上一世,我助他登上帝位,他却在我封后大典上,亲手挖出我的心骨,
只为救他那位柔弱不能自理的白月光。他说:“阿鸢,就当是你送我的最后一件礼物。
”我死在冷宫的那个雪夜,听见宫外是他为新后举办的盛大烟火。再次睁眼,
我回到了他向我求取心骨的前三天。他依旧深情款款,说我是他此生唯一挚爱。
他的白月光依旧在我面前哭哭啼啼,说只要我愿意,她甘愿为妾。看着他们精湛的演技,
我笑了。这一次,我不跑了。心骨是吗?可以。拿你的江山来换。用你的命来抵。
用你整个家族的鲜血来祭。我亲手把他捧上神坛,也能亲手把他踹进地狱,
再浇上一勺滚烫的金汁。毕竟,这世上,没人比我更懂,如何摧毁一个男人最珍视的一切。
1.夫君,你的演技该拿奖了萧承彦踏入凤仪宫的时候,我正在修剪一盆墨兰。剪刀很锋利。

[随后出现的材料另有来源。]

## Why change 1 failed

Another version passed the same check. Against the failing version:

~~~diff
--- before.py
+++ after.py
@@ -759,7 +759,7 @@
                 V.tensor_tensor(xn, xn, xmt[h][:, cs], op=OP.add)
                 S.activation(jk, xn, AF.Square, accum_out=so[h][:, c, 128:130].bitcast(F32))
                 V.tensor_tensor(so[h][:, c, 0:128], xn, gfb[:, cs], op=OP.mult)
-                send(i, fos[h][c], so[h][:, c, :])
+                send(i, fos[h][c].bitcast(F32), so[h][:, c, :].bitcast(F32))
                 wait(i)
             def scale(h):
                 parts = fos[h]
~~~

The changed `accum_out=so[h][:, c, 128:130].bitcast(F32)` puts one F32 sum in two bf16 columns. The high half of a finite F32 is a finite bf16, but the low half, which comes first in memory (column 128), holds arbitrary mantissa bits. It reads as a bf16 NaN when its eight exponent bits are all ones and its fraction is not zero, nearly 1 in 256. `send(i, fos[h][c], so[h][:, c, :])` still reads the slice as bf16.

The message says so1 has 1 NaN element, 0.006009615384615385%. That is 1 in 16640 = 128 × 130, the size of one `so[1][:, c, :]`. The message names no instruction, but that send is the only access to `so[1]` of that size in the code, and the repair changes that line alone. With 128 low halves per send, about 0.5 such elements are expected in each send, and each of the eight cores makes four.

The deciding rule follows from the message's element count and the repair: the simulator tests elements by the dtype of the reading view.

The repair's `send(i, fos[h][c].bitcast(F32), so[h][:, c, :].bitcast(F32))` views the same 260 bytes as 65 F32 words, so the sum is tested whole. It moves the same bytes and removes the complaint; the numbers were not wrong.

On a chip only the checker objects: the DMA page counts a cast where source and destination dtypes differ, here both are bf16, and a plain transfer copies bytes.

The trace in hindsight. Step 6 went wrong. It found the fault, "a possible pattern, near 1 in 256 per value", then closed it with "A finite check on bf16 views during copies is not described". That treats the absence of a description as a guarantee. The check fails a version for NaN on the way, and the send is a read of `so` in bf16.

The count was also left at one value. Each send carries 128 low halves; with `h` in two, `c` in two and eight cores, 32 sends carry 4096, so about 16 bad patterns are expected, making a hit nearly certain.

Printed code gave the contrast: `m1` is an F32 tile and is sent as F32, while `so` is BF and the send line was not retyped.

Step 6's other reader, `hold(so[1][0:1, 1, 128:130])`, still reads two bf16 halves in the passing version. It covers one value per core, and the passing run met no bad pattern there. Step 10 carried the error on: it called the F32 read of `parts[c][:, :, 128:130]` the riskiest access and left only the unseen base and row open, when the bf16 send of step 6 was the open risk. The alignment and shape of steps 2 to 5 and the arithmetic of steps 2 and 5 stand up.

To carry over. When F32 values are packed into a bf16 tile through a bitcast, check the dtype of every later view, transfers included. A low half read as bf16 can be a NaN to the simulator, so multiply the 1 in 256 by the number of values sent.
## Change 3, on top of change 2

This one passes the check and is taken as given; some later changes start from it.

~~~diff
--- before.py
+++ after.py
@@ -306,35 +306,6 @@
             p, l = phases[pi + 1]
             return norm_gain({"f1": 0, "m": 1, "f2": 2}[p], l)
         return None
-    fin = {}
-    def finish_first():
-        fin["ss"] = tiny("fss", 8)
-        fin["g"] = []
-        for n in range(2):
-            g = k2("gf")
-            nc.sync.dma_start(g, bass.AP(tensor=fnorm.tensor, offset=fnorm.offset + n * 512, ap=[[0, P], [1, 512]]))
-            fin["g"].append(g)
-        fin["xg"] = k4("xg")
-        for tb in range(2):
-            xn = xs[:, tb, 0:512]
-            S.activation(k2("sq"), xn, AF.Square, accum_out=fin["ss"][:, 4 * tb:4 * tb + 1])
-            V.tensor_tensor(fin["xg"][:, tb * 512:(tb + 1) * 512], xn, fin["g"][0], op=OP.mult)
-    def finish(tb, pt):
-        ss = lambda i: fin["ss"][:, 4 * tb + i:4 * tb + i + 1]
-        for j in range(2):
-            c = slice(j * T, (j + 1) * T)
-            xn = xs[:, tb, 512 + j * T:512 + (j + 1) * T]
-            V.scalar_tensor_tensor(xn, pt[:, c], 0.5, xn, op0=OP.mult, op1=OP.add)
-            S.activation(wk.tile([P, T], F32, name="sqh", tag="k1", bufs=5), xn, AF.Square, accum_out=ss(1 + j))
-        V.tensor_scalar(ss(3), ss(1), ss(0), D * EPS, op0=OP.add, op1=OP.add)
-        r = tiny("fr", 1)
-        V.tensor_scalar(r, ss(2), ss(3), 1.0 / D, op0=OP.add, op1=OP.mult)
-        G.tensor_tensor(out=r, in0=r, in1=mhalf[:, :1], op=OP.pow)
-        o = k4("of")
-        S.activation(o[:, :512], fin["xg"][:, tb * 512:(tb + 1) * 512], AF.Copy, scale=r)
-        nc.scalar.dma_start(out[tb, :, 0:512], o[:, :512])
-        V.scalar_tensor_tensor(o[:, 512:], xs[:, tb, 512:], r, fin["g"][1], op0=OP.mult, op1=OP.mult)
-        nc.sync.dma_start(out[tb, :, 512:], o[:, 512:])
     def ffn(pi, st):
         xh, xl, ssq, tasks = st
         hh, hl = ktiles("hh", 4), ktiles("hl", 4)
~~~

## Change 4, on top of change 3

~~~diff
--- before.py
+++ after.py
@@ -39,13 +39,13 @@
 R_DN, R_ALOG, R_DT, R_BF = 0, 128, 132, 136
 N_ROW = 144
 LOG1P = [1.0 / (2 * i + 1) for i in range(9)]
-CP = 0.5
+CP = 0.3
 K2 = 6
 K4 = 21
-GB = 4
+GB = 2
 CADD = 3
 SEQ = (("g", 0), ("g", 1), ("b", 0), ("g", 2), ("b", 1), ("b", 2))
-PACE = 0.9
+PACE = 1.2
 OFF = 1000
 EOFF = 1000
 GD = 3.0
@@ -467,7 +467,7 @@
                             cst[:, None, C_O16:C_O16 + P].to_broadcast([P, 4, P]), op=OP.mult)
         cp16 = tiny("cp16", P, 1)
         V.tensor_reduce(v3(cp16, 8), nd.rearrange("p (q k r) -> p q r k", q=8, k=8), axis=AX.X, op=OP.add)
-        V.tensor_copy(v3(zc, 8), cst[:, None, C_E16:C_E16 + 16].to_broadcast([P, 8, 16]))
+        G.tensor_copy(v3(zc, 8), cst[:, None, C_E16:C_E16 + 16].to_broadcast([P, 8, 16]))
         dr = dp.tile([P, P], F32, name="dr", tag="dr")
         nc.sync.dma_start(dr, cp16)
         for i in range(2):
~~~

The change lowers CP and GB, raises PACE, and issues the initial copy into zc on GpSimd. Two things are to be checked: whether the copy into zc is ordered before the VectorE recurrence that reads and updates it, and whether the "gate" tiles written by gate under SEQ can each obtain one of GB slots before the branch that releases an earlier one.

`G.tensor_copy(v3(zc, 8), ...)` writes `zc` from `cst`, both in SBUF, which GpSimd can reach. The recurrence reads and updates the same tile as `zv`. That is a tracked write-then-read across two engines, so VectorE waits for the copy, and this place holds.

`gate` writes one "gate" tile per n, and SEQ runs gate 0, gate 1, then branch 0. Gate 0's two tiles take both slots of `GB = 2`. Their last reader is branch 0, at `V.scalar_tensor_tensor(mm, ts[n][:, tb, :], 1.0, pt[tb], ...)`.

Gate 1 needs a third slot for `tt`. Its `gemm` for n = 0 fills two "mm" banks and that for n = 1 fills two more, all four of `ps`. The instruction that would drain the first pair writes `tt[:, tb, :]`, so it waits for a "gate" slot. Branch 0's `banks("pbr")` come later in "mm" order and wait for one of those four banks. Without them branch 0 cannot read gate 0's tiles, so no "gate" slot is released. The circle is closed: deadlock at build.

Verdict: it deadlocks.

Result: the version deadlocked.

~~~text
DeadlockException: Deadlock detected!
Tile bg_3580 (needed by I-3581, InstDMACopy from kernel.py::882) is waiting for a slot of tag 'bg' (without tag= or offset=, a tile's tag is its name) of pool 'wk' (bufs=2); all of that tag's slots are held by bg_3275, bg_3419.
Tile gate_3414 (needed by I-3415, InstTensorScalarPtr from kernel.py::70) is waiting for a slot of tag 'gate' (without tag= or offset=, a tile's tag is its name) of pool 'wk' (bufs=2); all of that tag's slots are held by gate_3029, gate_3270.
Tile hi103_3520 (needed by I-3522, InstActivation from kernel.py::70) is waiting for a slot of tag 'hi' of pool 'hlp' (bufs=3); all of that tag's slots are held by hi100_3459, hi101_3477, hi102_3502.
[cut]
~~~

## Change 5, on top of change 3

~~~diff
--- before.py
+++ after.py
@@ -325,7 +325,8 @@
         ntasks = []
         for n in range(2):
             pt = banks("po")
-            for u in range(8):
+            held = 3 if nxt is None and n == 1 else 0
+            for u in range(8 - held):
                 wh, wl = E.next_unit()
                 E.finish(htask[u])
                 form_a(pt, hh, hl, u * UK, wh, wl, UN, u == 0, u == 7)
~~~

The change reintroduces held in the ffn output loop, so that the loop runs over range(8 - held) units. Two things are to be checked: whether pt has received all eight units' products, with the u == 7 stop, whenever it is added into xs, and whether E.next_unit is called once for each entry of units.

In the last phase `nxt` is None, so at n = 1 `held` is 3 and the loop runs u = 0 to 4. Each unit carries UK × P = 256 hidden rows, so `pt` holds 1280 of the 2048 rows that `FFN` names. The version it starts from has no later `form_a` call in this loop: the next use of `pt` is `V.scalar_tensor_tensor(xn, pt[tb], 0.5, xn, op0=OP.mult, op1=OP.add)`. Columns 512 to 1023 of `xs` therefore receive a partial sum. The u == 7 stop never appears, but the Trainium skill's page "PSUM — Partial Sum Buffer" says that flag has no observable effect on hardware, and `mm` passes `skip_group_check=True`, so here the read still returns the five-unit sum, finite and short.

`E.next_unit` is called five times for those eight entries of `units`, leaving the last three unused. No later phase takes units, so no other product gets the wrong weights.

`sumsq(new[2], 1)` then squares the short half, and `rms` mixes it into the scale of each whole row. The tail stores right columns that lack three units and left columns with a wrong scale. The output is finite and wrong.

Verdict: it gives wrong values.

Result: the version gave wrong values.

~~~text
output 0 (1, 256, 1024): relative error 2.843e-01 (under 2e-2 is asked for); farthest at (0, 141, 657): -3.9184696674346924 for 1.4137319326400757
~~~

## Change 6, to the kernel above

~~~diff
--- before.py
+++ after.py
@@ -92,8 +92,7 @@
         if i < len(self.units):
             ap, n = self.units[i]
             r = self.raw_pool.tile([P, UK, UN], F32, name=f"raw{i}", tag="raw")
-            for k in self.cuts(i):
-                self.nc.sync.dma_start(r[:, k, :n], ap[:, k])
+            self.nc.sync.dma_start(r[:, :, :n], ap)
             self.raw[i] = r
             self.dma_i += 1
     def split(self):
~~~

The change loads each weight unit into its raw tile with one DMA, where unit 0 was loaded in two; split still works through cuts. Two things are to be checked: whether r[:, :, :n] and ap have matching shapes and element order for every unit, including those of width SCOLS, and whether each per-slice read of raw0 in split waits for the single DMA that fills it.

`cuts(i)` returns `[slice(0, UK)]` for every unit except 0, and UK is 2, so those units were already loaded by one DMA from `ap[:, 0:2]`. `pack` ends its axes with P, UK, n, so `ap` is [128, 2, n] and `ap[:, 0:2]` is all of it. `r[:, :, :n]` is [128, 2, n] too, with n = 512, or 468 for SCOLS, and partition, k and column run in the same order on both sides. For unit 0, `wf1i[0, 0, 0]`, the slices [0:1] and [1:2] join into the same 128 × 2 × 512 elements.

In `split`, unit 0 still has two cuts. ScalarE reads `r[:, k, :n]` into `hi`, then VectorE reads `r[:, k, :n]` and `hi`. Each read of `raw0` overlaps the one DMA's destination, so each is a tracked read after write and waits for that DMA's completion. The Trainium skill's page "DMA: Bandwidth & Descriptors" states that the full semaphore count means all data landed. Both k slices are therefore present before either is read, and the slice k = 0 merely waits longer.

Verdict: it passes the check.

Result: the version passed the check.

“咔嚓”一声,一朵开得正盛的花,掉在了金砖上。他眼皮跳了一下。“阿鸢,
又在摆弄这些花草。”他走过来,从身后环住我的腰,声音一如既往的温柔。
温热的呼吸喷在我耳后。换做上一世,我会心跳加速,会靠在他怀里,觉得拥有了全世界。
可现在,我只觉得有点痒。还有点恶心。我没动,任由他抱着。“陛下日理万机,
怎么有空到臣妾这里来。”我的声音很平淡,听不出什么情绪。他抱着我的手紧了紧,
下巴搁在我的肩上。“朝堂上的事哪有你重要。几日不见,想你了。”他说着情话,
眼睛却瞟向我面前那盆墨兰。更准确地说,是瞟向墨兰旁边那个紫檀木的盒子里,
垫着明黄色锦缎的……一小截断根。那是“龙息草”的根。天底下独一份,能续命,
能解百毒。是上古神物。也是他今天来的真正目的。我心里冷笑。戏演得真不错。
要是没经历过上辈子被他亲手挖心取骨的痛,我大概真的会信。会像个傻子一样,
把这救命的东西,双手奉上,给他那个快要病死的白月光,林若水。“陛下是想念臣妾,
还是想念臣妾这儿的东西?”我转过身,直视他的眼睛。他的眼眸很深邃,装着星辰大海,
也装着能让女人溺毙的深情。他愣了一下,随即失笑。“阿鸢又说胡话了。这天下都是我的,
也就是你的。我想要什么,直接下旨便是,何必拐弯抹角。”看,多会说话。天下是他的,
所以天下的一切都是他的。包括我。包括我的心,我的骨,我的命。
他从来没觉得那是“求”,那是“要”,他觉得那是“取”。理所当然。“那倒也是。
”我点点头,拿起剪刀,继续修剪花枝。“咔嚓”,又一朵。“听闻林贵妃身子不大好,
咳血了?”我问得漫不经心。萧承彦的身体僵硬了一瞬。哪怕只有一瞬,我也捕捉到了。
他很快就恢复了自然,叹了口气。“是。太医们都束手无策,说是……心脉郁结,
油尽灯枯之兆。”他的声音里带着一丝恰到好处的哀伤。“若水她,自小就身子弱。
这次也不知怎的,突然就重了。”我看着他。看着他这张俊美无俦的脸。
看着他脸上那为另一个女人流露出的悲痛。心口那个已经愈合的血窟窿,
似乎又开始隐隐作痛。不是因为爱,是因为恨。深入骨髓的恨。“陛下很伤心?
”我放下剪刀,用帕子擦了擦手,抬眼看他。他眉头紧锁,揉着眉心。
“她毕竟……毕竟是陪朕一同长大的情分。”他不敢说青梅竹马。因为那个位置,
他给了我这个镇国将军府的嫡女。他娶我,是为了我爹手里的兵权。
他需要一个能帮他铲除异己、稳固江山的皇后。而我,恰好是那个最合适,也最爱他的人选。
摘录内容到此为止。